September 20, 1996 at 04:00 AM EDT

Body Language: It’s hard to imagine Winona Ryder as a lean, mean fighting machine. But the petite actress is going the Linda Hamilton route for her next film, Alien: Resurrection, which goes before the cameras in December. Ryder will play an android opposite Sigourney Weaver in the third Alien sequel due next summer, and she is currently training six hours a day to prep for the demands of the space-age part. ”What scares me is when they say that I’m going to have to eat differently, because I like to eat,” says the actress, who will first be reunited with her Age of Innocence costar Daniel Day-Lewis in November’s The Crucible. ”I’m skinny and I should be able to eat.” Despite the dietary hassles, Ryder says there is one way Twentieth Century Fox could make it up to her. ”They should start paying me more now — this is harder work,” she reasons. ”I’m going to look into that.”

Science Nonfiction: Textbooks and TV don’t usually mix — unless you’re trying to sell a dry medical guide. Meet The Medicine of ER, the latest in BasicBooks’ ”science of” series, which began last year with The Physics of Star Trek. The concept: Explain the world of emergency medicine while conspicuously weaving in plotlines and characters from the NBC hit (as in ”Imagine doctors such as Susan Lewis, Douglas Ross, and Mark Green transported back in time to around 400 b.c.”). ”People were saying ‘I love this show, but I have no idea what it means,’ ” says Alan Duncan Ross, a TV writer who coauthored the book, out this month, with Dr. Harlan Gibbs. ”After you read the book, you’re sort of on the inside.” But don’t bother looking for anecdotes from George Clooney: While the producers knew about the book, no one from ER had anything to do with Medicine. Up next in the edutainment series is The Science of Jurassic Park and possibly The Science of the X-Files.

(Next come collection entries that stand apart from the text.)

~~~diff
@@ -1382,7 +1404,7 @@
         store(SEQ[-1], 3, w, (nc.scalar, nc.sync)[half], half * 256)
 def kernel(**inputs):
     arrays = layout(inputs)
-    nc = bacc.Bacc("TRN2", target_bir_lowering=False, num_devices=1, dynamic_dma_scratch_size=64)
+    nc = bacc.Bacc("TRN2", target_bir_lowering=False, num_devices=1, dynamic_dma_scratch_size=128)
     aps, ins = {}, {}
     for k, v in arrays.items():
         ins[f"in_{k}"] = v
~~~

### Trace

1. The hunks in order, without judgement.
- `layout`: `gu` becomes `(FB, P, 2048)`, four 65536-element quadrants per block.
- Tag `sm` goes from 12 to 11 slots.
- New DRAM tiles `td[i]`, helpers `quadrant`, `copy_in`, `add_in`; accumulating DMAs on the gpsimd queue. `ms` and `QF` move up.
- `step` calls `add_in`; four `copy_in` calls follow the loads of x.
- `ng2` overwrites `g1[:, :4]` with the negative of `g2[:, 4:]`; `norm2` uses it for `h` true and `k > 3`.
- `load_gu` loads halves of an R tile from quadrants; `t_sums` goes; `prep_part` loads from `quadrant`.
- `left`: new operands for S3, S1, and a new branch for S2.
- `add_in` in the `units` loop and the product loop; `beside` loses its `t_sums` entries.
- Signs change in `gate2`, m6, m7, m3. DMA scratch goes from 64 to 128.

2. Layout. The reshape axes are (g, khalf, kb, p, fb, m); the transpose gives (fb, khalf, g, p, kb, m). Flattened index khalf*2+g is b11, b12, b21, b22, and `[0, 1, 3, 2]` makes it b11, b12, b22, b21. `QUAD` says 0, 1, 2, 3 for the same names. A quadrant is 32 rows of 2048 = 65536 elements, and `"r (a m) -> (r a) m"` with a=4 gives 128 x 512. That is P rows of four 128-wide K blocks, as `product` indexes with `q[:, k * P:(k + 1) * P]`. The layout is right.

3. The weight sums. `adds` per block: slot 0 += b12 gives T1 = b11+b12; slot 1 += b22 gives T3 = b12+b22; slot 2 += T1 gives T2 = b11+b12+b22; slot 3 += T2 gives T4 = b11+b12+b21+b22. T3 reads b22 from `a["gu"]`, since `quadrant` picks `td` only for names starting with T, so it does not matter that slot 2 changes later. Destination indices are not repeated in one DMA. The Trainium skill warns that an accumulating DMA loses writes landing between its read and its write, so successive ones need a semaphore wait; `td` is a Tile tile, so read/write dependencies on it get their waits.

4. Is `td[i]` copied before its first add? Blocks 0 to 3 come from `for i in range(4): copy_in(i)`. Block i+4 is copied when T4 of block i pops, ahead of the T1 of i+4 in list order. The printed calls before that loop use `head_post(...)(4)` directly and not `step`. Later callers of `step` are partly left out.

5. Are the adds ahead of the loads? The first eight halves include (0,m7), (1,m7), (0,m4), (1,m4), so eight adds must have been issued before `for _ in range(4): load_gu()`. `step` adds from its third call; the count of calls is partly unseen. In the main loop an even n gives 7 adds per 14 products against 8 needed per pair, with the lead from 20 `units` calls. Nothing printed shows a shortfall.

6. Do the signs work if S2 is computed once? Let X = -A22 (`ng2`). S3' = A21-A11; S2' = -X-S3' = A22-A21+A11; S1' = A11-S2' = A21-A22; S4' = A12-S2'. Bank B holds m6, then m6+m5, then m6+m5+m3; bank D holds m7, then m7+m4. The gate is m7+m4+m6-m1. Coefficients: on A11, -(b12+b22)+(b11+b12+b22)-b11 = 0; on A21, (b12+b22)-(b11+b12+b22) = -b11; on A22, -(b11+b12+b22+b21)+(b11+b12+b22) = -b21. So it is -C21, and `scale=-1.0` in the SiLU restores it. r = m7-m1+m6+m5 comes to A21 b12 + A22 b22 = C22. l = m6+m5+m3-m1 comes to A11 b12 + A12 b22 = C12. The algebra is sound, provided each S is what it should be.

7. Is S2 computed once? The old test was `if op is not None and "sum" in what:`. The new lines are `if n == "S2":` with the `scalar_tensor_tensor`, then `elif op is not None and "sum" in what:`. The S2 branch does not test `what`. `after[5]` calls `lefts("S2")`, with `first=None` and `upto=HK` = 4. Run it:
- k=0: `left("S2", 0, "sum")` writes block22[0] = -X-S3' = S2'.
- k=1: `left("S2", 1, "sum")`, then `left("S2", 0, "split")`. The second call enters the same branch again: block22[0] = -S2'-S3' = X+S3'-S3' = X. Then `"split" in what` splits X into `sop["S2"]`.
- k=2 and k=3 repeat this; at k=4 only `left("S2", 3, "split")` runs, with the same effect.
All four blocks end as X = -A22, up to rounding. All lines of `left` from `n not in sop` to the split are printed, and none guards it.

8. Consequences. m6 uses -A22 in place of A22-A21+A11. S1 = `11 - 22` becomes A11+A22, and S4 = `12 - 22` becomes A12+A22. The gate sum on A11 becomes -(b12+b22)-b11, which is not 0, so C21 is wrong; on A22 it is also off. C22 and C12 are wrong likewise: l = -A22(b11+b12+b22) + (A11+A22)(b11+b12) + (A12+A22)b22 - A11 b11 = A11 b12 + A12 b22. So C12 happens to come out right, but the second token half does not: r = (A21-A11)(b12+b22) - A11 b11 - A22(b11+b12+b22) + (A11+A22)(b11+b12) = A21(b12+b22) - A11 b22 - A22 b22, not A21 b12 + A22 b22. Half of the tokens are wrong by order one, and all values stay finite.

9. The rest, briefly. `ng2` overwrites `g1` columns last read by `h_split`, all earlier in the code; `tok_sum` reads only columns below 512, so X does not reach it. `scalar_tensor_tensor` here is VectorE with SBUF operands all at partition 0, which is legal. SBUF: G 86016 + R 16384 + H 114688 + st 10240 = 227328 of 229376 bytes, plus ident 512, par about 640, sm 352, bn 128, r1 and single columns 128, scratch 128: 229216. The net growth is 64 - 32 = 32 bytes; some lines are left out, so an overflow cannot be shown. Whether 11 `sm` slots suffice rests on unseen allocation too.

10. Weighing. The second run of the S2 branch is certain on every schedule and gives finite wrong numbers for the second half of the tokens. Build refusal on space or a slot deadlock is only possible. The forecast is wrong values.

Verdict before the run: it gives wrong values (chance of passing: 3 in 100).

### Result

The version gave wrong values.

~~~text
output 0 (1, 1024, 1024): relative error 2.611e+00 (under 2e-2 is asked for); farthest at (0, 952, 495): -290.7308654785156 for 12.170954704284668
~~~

The books ”are a great way to learn about things you’re curious about,” says BasicBooks VP Susan Rabiner. Which must mean we’ll soon be seeing The Philosophy of Urkel.
— Kristen Baldwin

Home Remedy: It used to be a filmmaker dreaded getting slapped with an NC-17. Well, things certainly have changed. ”G is the kiss of death — even with a film for children,” says director Carroll Ballard, whose heartwarming Fly Away Home, starring Jeff Daniels and Anna Paquin, just opened. ”The studio feels the kids today don’t want to see G-rated movies. They’re too namby-pamby. Too cutesy.” So Ballard made a few edits to ensure that his movie, about a father and daughter who guide a gaggle of Canadian geese south for the winter, earned the more sophisticated PG. ”We had to put in a swearword or two,” he says. Ballard did, however, draw the line at nudity. One scene, featuring Daniels running into a field with a bare bottom, was nixed. Says Ballard: ”Why offend people?”

Reality Bites: Who knew? Former Italian model and brand-new green-card holder Fabio believes firmly in truth in advertising. He signed on as a TV spokesman for Frosted Cheerios only because ”I eat Cheerios,” he says. ”I really eat it.” And this fall, Hollywood Showcase, a syndicated lifestyles, health, and fitness program that Fabio executive-produces, will set viewers straight about making the body beautiful. ”Every time I watch TV and I see all these infomercials…they try to sell you plastic things,” snipes the accented one. ”It’s such a rip-off.” And when he completes negotiations to be a pitchman for an as-yet-unnamed retail chain, he definitely won’t be mooching any complimentary merchandise like other retail spokespeople. ”It’s so cheap,” he says. ”I feel uncomfortable to say, ‘Okay, I need a set of sheets and a few bottles of perfume.’ I have integrity.”